## [Exercise goal]
Each line in the listing is to be restated exactly.

## [Dataset records]
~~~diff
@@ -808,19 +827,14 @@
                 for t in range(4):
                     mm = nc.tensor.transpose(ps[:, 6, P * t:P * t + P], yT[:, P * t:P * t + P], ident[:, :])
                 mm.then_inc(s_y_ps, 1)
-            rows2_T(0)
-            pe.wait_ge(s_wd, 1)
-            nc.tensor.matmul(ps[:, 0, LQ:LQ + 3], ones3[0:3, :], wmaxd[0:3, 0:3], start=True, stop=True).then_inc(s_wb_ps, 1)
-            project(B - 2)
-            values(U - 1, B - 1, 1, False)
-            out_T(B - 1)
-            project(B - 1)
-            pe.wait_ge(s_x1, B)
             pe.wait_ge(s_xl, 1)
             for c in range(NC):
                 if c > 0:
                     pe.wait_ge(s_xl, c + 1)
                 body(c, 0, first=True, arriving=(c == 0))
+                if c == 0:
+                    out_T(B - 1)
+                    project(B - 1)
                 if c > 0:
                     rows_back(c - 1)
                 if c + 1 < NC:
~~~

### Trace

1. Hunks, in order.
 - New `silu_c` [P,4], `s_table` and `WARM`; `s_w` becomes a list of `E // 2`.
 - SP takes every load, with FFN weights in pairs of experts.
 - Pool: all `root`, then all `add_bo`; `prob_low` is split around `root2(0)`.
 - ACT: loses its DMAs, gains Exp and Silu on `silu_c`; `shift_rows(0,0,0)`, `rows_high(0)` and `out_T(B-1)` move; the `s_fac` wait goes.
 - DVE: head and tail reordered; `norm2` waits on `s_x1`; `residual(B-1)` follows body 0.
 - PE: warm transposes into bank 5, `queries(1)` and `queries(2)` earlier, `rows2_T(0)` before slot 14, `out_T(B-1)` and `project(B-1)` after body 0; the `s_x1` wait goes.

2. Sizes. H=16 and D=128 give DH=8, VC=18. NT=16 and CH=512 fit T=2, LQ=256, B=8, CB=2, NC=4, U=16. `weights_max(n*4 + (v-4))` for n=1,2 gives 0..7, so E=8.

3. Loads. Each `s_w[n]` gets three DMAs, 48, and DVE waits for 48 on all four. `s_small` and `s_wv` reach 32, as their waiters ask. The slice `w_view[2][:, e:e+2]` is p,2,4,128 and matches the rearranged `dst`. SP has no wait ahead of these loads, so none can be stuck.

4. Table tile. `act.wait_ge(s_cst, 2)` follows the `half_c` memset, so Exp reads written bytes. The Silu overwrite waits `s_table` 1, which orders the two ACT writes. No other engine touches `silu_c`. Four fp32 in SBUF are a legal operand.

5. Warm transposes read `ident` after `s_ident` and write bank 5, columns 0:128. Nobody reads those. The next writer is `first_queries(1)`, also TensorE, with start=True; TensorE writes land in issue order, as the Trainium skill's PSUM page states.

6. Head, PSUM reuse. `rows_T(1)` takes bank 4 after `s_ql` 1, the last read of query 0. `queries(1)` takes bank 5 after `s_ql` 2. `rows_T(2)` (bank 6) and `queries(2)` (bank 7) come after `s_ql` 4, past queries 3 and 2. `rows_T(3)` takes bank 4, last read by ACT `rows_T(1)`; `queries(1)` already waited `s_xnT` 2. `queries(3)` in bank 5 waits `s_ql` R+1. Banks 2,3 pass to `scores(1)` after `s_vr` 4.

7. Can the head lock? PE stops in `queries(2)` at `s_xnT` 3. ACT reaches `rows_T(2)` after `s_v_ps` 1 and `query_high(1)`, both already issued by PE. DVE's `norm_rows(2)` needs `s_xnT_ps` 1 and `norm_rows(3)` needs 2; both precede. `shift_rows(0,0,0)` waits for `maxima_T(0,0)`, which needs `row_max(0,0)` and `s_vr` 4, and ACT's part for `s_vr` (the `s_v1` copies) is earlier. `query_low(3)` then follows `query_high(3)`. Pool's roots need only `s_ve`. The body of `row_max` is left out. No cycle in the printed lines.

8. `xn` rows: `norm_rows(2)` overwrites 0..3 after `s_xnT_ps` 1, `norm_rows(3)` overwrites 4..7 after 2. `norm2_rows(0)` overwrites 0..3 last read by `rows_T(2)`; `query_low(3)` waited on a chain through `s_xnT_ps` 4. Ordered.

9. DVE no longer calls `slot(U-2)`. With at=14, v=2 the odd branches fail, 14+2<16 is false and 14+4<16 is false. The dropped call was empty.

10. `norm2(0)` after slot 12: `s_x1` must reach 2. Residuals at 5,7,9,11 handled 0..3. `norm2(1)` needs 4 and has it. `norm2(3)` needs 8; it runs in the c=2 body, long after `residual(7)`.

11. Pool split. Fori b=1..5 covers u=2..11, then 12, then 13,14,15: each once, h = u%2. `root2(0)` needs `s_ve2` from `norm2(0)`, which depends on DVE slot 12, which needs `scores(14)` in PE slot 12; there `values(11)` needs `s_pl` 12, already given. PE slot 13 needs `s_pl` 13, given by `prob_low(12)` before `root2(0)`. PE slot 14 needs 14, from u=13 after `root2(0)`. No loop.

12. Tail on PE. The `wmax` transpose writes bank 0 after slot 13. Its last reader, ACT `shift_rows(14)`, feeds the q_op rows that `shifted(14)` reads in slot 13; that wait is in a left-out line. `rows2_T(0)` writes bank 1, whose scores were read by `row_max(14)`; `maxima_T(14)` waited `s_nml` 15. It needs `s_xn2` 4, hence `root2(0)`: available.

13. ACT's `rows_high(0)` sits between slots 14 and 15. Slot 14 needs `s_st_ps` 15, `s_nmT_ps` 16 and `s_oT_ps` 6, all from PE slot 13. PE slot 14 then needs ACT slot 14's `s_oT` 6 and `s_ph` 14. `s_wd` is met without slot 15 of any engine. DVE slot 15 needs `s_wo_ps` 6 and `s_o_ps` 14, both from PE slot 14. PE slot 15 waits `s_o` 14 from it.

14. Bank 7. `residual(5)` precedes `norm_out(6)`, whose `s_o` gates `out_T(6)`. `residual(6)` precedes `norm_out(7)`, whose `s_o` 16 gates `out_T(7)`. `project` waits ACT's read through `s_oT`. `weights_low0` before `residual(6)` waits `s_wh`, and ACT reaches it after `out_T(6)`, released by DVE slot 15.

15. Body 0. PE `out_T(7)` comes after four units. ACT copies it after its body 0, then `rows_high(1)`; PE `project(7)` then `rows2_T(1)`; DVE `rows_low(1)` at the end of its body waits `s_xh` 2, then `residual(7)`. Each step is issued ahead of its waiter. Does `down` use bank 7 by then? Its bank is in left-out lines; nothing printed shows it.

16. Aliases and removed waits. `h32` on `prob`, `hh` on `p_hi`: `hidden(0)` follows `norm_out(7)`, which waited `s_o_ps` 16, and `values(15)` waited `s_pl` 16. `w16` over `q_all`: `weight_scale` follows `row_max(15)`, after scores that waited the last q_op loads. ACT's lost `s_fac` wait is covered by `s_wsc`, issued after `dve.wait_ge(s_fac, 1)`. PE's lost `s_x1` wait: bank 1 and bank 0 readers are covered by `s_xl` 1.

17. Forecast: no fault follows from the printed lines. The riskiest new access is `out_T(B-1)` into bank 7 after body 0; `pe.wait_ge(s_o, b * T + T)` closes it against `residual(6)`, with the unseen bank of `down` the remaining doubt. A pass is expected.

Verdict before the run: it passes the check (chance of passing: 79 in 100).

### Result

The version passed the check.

## [Result of this task]
~~~diff
@@ -808,19 +827,14 @@
                 for t in range(4):
                     mm = nc.tensor.transpose(ps[:, 6, P * t:P * t + P], yT[:, P * t:P * t + P], ident[:, :])
                 mm.then_inc(s_y_ps, 1)
-            rows2_T(0)
-            pe.wait_ge(s_wd, 1)
-            nc.tensor.matmul(ps[:, 0, LQ:LQ + 3], ones3[0:3, :], wmaxd[0:3, 0:3], start=True, stop=True).then_inc(s_wb_ps, 1)
-            project(B - 2)
-            values(U - 1, B - 1, 1, False)
-            out_T(B - 1)
-            project(B - 1)
-            pe.wait_ge(s_x1, B)
             pe.wait_ge(s_xl, 1)
             for c in range(NC):
                 if c > 0:
                     pe.wait_ge(s_xl, c + 1)
                 body(c, 0, first=True, arriving=(c == 0))
+                if c == 0:
+                    out_T(B - 1)
+                    project(B - 1)
                 if c > 0:
                     rows_back(c - 1)
                 if c + 1 < NC:
~~~

### Trace

1. Hunks, in order.
 - New `silu_c` [P,4], `s_table` and `WARM`; `s_w` becomes a list of `E // 2`.
 - SP takes every load, with FFN weights in pairs of experts.
 - Pool: all `root`, then all `add_bo`; `prob_low` is split around `root2(0)`.
 - ACT: loses its DMAs, gains Exp and Silu on `silu_c`; `shift_rows(0,0,0)`, `rows_high(0)` and `out_T(B-1)` move; the `s_fac` wait goes.
 - DVE: head and tail reordered; `norm2` waits on `s_x1`; `residual(B-1)` follows body 0.
 - PE: warm transposes into bank 5, `queries(1)` and `queries(2)` earlier, `rows2_T(0)` before slot 14, `out_T(B-1)` and `project(B-1)` after body 0; the `s_x1` wait goes.

2. Sizes. H=16 and D=128 give DH=8, VC=18. NT=16 and CH=512 fit T=2, LQ=256, B=8, CB=2, NC=4, U=16. `weights_max(n*4 + (v-4))` for n=1,2 gives 0..7, so E=8.

3. Loads. Each `s_w[n]` gets three DMAs, 48, and DVE waits for 48 on all four. `s_small` and `s_wv` reach 32, as their waiters ask. The slice `w_view[2][:, e:e+2]` is p,2,4,128 and matches the rearranged `dst`. SP has no wait ahead of these loads, so none can be stuck.

4. Table tile. `act.wait_ge(s_cst, 2)` follows the `half_c` memset, so Exp reads written bytes. The Silu overwrite waits `s_table` 1, which orders the two ACT writes. No other engine touches `silu_c`. Four fp32 in SBUF are a legal operand.

5. Warm transposes read `ident` after `s_ident` and write bank 5, columns 0:128. Nobody reads those. The next writer is `first_queries(1)`, also TensorE, with start=True; TensorE writes land in issue order, as the Trainium skill's PSUM page states.

6. Head, PSUM reuse. `rows_T(1)` takes bank 4 after `s_ql` 1, the last read of query 0. `queries(1)` takes bank 5 after `s_ql` 2. `rows_T(2)` (bank 6) and `queries(2)` (bank 7) come after `s_ql` 4, past queries 3 and 2. `rows_T(3)` takes bank 4, last read by ACT `rows_T(1)`; `queries(1)` already waited `s_xnT` 2. `queries(3)` in bank 5 waits `s_ql` R+1. Banks 2,3 pass to `scores(1)` after `s_vr` 4.

7. Can the head lock? PE stops in `queries(2)` at `s_xnT` 3. ACT reaches `rows_T(2)` after `s_v_ps` 1 and `query_high(1)`, both already issued by PE. DVE's `norm_rows(2)` needs `s_xnT_ps` 1 and `norm_rows(3)` needs 2; both precede. `shift_rows(0,0,0)` waits for `maxima_T(0,0)`, which needs `row_max(0,0)` and `s_vr` 4, and ACT's part for `s_vr` (the `s_v1` copies) is earlier. `query_low(3)` then follows `query_high(3)`. Pool's roots need only `s_ve`. The body of `row_max` is left out. No cycle in the printed lines.

8. `xn` rows: `norm_rows(2)` overwrites 0..3 after `s_xnT_ps` 1, `norm_rows(3)` overwrites 4..7 after 2. `norm2_rows(0)` overwrites 0..3 last read by `rows_T(2)`; `query_low(3)` waited on a chain through `s_xnT_ps` 4. Ordered.

9. DVE no longer calls `slot(U-2)`. With at=14, v=2 the odd branches fail, 14+2<16 is false and 14+4<16 is false. The dropped call was empty.

10. `norm2(0)` after slot 12: `s_x1` must reach 2. Residuals at 5,7,9,11 handled 0..3. `norm2(1)` needs 4 and has it. `norm2(3)` needs 8; it runs in the c=2 body, long after `residual(7)`.

11. Pool split. Fori b=1..5 covers u=2..11, then 12, then 13,14,15: each once, h = u%2. `root2(0)` needs `s_ve2` from `norm2(0)`, which depends on DVE slot 12, which needs `scores(14)` in PE slot 12; there `values(11)` needs `s_pl` 12, already given. PE slot 13 needs `s_pl` 13, given by `prob_low(12)` before `root2(0)`. PE slot 14 needs 14, from u=13 after `root2(0)`. No loop.

12. Tail on PE. The `wmax` transpose writes bank 0 after slot 13. Its last reader, ACT `shift_rows(14)`, feeds the q_op rows that `shifted(14)` reads in slot 13; that wait is in a left-out line. `rows2_T(0)` writes bank 1, whose scores were read by `row_max(14)`; `maxima_T(14)` waited `s_nml` 15. It needs `s_xn2` 4, hence `root2(0)`: available.

13. ACT's `rows_high(0)` sits between slots 14 and 15. Slot 14 needs `s_st_ps` 15, `s_nmT_ps` 16 and `s_oT_ps` 6, all from PE slot 13. PE slot 14 then needs ACT slot 14's `s_oT` 6 and `s_ph` 14. `s_wd` is met without slot 15 of any engine. DVE slot 15 needs `s_wo_ps` 6 and `s_o_ps` 14, both from PE slot 14. PE slot 15 waits `s_o` 14 from it.

14. Bank 7. `residual(5)` precedes `norm_out(6)`, whose `s_o` gates `out_T(6)`. `residual(6)` precedes `norm_out(7)`, whose `s_o` 16 gates `out_T(7)`. `project` waits ACT's read through `s_oT`. `weights_low0` before `residual(6)` waits `s_wh`, and ACT reaches it after `out_T(6)`, released by DVE slot 15.

15. Body 0. PE `out_T(7)` comes after four units. ACT copies it after its body 0, then `rows_high(1)`; PE `project(7)` then `rows2_T(1)`; DVE `rows_low(1)` at the end of its body waits `s_xh` 2, then `residual(7)`. Each step is issued ahead of its waiter. Does `down` use bank 7 by then? Its bank is in left-out lines; nothing printed shows it.

16. Aliases and removed waits. `h32` on `prob`, `hh` on `p_hi`: `hidden(0)` follows `norm_out(7)`, which waited `s_o_ps` 16, and `values(15)` waited `s_pl` 16. `w16` over `q_all`: `weight_scale` follows `row_max(15)`, after scores that waited the last q_op loads. ACT's lost `s_fac` wait is covered by `s_wsc`, issued after `dve.wait_ge(s_fac, 1)`. PE's lost `s_x1` wait: bank 1 and bank 0 readers are covered by `s_xl` 1.

17. Forecast: no fault follows from the printed lines. The riskiest new access is `out_T(B-1)` into bank 7 after body 0; `pe.wait_ge(s_o, b * T + T)` closes it against `residual(6)`, with the unseen bank of `down` the remaining doubt. A pass is expected.

Verdict before the run: it passes the check (chance of passing: 79 in 100).

### Result

The version passed the check.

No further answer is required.